Pero esto no es todo. Cada acción agresiva dirigida por Estados Unidos crea una reacción. El despliegue de un escudo antimisiles produce más misiles, no menos. Bombardear civiles, ya sea deliberadamente o por medio de lo que se denomina «daño colateral», produce más resistencia armada, no menos. Fomentar minorías secesionistas dándoles la a menudo falsa impresión de que la única superpotencia vendrá a rescatarlas en caso de que sean reprimidas lleva a más violencia, odio y muerte, no a menos. Rodear un país con bases militares genera más gastos de defensa por parte de este país, no menos, y la posesión de armas nucleares por parte de Israel anima a otros Estados de Oriente Próximo a adquirir estas armas. Si Occidente duda en atacar Siria e Irán es porque estos países son más fuertes y tienen más aliados de confianza que Yugoslavia o Libia. Si Occidente se queja del reciente veto ruso y chino acerca de Siria, él es el único culpable: de hecho, es el resultado del abuso descarado por parte de la OTAN de la Resolución 1973, para provocar el cambio de régimen en Libia, que no había autorizado la Resolución. Así, el mensaje que envía nuestra política de intervencionismo a los «dictadores» es «armaos mejor, haced menos concesiones y cread mejores alianzas».

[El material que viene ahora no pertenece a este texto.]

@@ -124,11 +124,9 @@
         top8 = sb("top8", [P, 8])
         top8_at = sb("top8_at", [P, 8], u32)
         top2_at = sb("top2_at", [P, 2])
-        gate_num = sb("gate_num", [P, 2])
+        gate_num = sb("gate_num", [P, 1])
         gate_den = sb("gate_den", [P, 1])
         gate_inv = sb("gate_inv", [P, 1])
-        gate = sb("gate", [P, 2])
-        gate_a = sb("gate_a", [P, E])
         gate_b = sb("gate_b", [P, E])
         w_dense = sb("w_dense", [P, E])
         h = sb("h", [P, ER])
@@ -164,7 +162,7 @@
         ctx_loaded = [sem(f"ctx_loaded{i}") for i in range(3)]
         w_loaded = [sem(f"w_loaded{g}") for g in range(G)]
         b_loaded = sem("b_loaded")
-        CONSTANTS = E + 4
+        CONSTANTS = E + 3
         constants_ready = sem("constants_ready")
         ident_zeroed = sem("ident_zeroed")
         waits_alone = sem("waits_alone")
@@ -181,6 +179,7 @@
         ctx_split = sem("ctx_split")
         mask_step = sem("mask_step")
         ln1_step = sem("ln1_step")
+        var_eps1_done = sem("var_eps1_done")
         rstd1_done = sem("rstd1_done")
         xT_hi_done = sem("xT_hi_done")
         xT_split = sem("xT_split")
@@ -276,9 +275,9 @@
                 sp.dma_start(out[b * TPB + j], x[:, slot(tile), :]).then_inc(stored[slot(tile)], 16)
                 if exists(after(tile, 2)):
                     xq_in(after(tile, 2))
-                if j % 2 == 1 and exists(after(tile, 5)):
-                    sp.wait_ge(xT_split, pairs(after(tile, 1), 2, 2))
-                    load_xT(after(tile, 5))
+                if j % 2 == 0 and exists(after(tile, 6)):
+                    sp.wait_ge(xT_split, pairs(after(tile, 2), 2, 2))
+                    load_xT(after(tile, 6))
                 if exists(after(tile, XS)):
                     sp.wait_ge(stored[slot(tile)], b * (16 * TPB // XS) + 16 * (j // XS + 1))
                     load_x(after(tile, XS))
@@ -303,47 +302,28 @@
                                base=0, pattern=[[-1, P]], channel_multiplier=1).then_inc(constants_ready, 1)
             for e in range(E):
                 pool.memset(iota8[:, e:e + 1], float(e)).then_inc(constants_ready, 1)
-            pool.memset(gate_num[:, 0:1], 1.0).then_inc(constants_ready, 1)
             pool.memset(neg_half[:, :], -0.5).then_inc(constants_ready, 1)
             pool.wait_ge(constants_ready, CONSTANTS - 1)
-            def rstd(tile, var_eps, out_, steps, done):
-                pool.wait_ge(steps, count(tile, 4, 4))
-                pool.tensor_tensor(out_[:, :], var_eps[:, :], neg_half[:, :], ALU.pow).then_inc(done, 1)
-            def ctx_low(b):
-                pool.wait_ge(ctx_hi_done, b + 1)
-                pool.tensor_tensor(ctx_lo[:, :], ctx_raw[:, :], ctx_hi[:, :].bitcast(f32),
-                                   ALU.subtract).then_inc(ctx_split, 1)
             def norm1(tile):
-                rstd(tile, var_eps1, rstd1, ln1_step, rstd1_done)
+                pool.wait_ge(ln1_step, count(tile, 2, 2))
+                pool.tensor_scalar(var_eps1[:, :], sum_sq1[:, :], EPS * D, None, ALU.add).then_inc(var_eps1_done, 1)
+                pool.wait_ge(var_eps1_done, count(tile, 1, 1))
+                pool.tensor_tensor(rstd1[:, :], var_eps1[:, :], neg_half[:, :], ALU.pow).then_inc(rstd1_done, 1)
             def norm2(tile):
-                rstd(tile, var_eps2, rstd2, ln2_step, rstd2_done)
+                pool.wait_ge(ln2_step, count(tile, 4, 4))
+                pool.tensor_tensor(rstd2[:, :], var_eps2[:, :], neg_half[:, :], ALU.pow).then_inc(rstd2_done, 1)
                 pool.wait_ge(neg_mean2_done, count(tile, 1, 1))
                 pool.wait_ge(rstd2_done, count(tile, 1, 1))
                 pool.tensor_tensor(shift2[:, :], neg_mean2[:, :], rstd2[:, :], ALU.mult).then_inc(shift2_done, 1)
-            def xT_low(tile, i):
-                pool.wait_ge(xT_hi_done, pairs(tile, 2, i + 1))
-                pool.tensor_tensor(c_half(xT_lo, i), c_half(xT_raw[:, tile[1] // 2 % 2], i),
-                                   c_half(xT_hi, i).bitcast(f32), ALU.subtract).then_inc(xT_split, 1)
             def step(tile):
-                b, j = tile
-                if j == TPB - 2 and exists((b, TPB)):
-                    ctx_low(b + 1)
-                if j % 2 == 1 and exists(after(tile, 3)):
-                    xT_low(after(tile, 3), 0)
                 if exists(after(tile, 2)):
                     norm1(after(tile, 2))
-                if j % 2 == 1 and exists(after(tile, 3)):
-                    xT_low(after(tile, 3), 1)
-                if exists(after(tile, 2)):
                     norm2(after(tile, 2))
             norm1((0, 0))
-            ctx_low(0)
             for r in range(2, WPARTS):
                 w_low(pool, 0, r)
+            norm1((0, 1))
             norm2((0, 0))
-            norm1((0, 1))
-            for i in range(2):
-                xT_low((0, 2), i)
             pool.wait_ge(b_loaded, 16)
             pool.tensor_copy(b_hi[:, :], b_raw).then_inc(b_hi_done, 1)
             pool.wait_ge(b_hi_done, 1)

Además, los desastres humanitarios en el este de Congo, probablemente los mayores de las últimas décadas, se deben fundamentalmente a las intervenciones extranjeras (la mayoría desde Ruanda, un aliado de Estados Unidos) y no a la falta de ellas. Por tomar el caso más extremo, que es un ejemplo favorito citado por defensores de las intervenciones humanitarias, es altamente improbable que los Jemeres Rojos hubieran llegado nunca al poder en Camboya sin el bombardeo generalizado «secreto» estadounidense al que siguió un cambio de régimen urdido por Estados Unidos que dejó a este desafortunado país totalmente destrozado y desestabilizado.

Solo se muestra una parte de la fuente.